• Your assignment: Restate word for word the lines in the listing below, starting at the line containing "23812 and 17408." and ending at the line containing "four 128-feature chunks.", both included; leave out the rest.
*** Opening Source data ***
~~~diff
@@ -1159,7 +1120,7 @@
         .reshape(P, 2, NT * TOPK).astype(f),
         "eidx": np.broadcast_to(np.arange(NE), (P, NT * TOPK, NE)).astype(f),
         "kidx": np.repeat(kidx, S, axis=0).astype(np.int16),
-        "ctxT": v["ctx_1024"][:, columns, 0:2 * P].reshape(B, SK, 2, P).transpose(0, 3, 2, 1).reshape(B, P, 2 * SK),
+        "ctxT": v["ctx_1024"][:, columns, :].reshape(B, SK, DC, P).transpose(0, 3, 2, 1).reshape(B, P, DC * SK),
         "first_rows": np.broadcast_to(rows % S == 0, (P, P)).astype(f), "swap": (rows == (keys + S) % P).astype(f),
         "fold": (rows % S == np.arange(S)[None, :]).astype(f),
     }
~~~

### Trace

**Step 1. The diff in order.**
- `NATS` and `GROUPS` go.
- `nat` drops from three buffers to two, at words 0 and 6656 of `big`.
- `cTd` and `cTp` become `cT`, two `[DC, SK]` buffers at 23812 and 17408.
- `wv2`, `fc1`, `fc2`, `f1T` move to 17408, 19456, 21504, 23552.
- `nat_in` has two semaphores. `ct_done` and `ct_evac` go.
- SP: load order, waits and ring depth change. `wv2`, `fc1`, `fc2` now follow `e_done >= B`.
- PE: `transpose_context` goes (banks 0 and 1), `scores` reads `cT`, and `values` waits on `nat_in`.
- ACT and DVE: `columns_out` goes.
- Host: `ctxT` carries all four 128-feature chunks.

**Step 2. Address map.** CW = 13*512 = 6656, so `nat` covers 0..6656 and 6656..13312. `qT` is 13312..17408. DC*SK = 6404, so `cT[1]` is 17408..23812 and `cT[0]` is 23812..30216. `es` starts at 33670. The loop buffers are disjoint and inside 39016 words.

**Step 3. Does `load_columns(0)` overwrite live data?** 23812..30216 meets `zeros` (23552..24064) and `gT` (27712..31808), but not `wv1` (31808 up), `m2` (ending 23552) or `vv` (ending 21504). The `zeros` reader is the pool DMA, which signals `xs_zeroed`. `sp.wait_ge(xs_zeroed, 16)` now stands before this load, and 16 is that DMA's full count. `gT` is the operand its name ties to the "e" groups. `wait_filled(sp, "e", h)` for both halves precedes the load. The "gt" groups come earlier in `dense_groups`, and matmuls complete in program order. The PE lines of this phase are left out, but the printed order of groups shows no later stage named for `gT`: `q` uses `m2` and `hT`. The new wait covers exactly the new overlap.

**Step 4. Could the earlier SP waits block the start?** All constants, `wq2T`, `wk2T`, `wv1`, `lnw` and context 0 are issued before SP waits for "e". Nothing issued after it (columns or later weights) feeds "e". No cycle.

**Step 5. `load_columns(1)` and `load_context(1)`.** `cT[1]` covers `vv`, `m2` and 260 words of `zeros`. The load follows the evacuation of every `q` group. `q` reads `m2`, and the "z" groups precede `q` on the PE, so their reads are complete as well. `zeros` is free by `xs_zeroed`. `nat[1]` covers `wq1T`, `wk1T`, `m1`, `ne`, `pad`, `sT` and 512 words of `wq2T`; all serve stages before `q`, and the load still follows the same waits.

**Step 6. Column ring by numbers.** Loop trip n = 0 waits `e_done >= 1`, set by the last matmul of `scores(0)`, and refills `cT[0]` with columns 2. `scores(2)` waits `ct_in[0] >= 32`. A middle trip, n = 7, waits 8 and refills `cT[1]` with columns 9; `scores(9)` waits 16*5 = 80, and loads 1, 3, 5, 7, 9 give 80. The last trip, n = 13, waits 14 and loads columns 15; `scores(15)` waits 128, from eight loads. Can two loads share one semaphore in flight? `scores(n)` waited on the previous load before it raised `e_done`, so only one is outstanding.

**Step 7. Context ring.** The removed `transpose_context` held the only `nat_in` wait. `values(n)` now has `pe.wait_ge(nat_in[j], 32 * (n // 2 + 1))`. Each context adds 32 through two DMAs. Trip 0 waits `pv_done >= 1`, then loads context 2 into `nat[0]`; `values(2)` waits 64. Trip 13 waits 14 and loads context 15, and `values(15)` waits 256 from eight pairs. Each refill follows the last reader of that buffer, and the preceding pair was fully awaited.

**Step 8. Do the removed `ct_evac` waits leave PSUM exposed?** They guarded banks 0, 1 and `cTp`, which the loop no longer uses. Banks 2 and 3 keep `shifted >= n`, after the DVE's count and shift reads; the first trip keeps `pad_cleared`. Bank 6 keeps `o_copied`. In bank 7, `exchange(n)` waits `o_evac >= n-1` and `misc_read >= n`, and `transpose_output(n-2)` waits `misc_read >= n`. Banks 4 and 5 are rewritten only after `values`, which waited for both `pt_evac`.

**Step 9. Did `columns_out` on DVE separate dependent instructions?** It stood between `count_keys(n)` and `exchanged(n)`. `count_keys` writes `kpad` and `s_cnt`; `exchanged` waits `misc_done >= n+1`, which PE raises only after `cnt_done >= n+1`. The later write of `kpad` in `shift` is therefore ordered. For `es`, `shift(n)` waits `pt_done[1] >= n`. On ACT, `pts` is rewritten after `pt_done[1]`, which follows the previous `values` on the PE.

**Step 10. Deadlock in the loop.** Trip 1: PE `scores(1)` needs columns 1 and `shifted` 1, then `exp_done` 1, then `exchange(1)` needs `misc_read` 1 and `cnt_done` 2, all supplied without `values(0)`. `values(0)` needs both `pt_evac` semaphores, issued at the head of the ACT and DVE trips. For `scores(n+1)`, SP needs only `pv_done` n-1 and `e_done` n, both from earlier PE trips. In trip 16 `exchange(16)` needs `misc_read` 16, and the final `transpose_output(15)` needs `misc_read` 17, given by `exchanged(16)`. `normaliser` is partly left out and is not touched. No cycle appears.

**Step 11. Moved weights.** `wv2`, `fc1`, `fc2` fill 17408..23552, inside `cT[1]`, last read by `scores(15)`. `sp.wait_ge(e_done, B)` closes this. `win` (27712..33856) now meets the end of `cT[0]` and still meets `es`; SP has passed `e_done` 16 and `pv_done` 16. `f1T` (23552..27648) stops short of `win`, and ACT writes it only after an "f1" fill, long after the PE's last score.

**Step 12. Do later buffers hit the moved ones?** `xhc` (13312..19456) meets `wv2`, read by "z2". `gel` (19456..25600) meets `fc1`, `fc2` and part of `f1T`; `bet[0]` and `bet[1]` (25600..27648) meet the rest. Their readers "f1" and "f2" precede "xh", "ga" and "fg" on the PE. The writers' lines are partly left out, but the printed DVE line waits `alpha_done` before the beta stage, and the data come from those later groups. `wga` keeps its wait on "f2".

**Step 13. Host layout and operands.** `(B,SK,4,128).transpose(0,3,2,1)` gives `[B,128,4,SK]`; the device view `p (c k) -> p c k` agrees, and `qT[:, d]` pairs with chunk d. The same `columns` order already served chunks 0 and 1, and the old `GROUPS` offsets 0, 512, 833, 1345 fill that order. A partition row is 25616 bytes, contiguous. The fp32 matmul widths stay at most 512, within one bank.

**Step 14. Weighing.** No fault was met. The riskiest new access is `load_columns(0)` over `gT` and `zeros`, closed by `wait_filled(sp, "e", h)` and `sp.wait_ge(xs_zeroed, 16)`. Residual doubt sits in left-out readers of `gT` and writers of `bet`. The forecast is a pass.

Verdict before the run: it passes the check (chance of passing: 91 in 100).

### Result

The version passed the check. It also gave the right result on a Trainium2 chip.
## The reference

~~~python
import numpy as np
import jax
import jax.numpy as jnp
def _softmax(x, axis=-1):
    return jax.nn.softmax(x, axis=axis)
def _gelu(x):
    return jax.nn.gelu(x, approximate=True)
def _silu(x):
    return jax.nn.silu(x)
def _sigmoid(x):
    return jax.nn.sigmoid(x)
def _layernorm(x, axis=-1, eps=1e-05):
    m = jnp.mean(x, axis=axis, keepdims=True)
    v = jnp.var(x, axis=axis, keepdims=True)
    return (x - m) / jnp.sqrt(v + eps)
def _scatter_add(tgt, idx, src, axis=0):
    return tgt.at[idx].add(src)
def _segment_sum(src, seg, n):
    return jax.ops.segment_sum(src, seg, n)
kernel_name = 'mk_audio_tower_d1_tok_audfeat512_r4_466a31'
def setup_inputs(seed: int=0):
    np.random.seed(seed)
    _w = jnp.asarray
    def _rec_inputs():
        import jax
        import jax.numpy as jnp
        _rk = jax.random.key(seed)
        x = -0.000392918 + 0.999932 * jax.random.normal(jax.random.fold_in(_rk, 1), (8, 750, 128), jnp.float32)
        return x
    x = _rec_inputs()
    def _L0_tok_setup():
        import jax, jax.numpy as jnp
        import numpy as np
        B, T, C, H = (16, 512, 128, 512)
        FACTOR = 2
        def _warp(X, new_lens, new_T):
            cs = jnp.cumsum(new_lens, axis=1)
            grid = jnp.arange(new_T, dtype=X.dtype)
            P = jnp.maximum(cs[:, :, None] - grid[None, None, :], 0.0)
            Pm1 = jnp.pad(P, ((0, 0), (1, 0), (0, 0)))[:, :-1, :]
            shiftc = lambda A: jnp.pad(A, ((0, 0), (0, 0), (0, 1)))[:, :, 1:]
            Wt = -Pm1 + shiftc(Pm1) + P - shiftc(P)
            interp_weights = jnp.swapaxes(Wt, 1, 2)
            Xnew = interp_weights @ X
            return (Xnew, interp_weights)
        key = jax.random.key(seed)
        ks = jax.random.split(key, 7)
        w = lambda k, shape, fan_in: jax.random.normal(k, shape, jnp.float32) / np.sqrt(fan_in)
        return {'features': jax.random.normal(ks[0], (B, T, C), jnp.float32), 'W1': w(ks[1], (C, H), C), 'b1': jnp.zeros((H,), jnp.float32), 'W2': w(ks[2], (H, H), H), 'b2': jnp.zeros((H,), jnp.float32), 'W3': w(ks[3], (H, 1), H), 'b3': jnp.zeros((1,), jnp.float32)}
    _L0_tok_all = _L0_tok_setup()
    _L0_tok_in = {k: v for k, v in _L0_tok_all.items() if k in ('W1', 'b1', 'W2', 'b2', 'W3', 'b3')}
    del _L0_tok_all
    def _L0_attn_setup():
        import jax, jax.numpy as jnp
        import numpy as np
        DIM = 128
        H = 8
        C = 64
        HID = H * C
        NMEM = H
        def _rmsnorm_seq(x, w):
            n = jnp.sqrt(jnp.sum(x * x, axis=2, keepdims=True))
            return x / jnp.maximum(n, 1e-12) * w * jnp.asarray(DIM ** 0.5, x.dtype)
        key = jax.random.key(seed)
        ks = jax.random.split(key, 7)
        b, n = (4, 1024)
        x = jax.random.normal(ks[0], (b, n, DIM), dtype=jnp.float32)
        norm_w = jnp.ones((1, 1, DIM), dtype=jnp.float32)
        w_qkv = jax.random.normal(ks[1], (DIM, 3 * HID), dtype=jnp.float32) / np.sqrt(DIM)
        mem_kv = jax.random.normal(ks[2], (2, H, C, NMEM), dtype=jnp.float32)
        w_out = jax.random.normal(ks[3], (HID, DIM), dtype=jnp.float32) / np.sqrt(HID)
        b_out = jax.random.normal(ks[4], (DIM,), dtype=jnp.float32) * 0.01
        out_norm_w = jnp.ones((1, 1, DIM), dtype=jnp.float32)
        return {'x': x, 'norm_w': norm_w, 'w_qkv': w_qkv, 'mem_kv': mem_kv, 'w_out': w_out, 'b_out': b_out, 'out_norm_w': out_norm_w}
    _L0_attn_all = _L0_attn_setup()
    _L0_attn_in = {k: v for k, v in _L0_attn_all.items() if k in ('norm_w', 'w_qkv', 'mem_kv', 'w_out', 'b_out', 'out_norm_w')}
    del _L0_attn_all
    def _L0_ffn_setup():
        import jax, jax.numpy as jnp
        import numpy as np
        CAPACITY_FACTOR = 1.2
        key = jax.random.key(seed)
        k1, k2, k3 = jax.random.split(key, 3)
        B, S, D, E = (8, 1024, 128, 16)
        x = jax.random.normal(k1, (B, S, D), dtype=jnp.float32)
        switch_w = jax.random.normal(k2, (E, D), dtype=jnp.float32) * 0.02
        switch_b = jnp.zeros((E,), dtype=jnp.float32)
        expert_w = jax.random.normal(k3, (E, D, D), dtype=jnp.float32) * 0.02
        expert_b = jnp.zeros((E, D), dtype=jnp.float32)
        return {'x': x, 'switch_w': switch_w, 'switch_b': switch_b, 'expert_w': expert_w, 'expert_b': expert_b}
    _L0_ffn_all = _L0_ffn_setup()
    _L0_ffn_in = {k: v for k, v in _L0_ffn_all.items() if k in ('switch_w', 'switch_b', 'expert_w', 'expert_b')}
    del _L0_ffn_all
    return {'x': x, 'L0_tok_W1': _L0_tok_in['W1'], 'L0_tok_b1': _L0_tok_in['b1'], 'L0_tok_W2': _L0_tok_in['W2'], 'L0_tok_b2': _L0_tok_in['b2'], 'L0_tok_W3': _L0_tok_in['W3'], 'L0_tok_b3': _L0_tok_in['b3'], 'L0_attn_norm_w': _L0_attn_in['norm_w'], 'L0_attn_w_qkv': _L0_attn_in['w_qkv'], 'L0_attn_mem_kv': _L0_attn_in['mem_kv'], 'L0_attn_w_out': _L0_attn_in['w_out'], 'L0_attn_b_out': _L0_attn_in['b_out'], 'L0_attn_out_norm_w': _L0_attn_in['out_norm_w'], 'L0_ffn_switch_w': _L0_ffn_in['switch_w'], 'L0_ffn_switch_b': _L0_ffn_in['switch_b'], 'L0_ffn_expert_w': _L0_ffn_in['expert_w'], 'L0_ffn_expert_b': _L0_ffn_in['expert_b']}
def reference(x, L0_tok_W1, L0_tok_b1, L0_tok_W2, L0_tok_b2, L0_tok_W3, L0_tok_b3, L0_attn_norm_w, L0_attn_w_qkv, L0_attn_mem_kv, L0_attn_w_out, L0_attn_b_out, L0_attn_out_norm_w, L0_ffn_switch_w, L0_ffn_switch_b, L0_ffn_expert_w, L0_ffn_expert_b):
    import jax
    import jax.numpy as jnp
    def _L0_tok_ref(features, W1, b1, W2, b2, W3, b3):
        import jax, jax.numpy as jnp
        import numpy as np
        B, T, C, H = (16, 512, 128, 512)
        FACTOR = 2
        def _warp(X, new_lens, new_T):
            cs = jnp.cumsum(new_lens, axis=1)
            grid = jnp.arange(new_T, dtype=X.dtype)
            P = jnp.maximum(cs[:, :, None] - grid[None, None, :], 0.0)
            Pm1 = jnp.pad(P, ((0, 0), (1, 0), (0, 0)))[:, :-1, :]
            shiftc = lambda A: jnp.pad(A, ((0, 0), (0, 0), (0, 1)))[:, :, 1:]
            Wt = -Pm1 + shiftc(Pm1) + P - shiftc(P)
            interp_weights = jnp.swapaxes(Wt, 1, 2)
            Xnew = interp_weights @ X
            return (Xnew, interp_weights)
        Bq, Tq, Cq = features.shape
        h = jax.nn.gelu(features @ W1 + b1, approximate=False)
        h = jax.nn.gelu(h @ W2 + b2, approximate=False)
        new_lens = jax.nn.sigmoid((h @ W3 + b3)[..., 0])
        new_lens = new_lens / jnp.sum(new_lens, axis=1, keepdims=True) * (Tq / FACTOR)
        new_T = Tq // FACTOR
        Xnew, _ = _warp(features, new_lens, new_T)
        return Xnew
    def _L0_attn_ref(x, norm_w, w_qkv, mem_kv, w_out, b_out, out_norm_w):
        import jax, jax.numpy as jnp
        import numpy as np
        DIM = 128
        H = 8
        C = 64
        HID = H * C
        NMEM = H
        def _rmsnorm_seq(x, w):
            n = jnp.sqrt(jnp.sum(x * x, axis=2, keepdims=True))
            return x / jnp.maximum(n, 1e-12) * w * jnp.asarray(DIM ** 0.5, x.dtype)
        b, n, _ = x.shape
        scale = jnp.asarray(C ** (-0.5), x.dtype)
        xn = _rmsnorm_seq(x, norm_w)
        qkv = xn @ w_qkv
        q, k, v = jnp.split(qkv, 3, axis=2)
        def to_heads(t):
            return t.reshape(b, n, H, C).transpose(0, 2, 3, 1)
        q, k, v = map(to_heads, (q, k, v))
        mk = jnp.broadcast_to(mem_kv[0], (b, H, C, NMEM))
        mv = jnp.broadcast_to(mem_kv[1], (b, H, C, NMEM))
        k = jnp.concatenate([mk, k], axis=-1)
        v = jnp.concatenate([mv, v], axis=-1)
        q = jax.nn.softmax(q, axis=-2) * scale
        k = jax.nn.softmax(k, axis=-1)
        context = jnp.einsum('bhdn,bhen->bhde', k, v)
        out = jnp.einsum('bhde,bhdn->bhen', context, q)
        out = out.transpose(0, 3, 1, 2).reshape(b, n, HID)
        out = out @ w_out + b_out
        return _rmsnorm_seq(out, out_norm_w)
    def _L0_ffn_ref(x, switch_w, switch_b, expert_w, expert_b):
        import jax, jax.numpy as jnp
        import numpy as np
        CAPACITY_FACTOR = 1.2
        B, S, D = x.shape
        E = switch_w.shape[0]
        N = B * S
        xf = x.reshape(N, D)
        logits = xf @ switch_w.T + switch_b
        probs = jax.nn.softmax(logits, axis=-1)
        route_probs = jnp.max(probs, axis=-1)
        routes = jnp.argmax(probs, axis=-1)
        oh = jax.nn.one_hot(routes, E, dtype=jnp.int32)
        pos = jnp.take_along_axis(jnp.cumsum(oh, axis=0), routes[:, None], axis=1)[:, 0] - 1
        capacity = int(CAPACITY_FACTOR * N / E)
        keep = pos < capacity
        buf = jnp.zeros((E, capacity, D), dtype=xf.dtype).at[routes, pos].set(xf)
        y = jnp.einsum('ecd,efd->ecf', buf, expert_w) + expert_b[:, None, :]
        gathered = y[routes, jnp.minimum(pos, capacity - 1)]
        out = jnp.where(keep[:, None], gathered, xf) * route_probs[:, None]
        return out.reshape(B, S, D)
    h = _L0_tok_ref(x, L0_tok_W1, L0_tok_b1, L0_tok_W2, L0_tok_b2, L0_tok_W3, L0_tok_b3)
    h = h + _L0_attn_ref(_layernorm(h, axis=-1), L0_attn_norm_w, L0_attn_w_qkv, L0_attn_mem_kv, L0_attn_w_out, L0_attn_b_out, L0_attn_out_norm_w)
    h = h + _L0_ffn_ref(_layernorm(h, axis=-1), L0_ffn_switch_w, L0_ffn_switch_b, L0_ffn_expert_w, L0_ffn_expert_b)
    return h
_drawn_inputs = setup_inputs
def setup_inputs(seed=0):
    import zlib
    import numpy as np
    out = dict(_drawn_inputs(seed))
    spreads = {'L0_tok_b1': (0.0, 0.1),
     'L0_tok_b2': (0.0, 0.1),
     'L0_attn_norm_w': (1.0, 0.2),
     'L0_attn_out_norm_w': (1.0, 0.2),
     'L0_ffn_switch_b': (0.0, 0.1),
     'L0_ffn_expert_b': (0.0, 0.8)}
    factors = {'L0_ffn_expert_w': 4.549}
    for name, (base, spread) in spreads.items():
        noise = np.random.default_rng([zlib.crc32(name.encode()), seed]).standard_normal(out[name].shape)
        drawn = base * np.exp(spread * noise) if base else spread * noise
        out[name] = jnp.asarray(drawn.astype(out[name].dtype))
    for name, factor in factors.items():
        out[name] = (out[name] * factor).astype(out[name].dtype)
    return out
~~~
*** Closing Source data ***
• Worked solution:
- `cTd` and `cTp` become `cT`, two `[DC, SK]` buffers at 23812 and 17408.
- `wv2`, `fc1`, `fc2`, `f1T` move to 17408, 19456, 21504, 23552.
- `nat_in` has two semaphores. `ct_done` and `ct_evac` go.
- SP: load order, waits and ring depth change. `wv2`, `fc1`, `fc2` now follow `e_done >= B`.
- PE: `transpose_context` goes (banks 0 and 1), `scores` reads `cT`, and `values` waits on `nat_in`.
- ACT and DVE: `columns_out` goes.
- Host: `ctxT` carries all four 128-feature chunks.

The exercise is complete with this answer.